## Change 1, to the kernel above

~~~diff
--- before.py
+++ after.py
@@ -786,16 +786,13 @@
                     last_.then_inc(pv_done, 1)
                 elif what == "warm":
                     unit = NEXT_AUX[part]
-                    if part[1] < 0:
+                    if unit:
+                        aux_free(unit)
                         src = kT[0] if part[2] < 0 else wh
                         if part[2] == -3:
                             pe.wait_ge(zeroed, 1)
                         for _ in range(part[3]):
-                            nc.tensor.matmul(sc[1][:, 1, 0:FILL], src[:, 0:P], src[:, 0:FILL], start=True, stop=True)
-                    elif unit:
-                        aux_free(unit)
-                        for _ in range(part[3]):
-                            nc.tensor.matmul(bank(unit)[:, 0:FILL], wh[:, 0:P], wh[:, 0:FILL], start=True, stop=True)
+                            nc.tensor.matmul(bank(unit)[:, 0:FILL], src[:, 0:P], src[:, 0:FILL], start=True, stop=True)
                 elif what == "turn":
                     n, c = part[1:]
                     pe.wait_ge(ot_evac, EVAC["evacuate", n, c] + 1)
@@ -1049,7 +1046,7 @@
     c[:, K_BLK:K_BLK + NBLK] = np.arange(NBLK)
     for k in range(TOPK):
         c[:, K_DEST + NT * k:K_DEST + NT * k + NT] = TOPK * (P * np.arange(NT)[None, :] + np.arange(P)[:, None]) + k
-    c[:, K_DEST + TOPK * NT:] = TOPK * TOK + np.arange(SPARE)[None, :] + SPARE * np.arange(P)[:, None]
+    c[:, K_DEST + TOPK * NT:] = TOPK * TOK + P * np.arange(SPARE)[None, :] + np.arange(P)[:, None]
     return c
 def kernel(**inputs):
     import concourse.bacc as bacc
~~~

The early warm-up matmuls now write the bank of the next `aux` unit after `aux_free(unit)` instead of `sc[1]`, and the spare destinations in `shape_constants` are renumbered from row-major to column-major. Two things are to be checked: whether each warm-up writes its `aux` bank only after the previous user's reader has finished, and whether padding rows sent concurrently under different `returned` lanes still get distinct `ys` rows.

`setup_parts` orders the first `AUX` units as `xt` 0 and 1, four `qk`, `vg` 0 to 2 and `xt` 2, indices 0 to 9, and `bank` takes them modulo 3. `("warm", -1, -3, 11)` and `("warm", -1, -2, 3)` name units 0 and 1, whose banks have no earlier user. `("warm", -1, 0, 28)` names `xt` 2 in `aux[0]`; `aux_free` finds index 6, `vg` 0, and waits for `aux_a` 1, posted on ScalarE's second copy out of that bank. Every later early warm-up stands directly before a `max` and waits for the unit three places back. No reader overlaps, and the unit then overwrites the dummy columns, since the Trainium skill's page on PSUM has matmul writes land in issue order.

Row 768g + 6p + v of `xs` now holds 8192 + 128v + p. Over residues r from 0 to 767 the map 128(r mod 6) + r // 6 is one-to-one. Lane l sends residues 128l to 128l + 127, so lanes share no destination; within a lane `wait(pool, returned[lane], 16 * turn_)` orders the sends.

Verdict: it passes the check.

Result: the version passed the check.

▸ Task description
Since only lines holding the word "kernel" matter, count them in the data above and report the number alone.

▸ Result below
2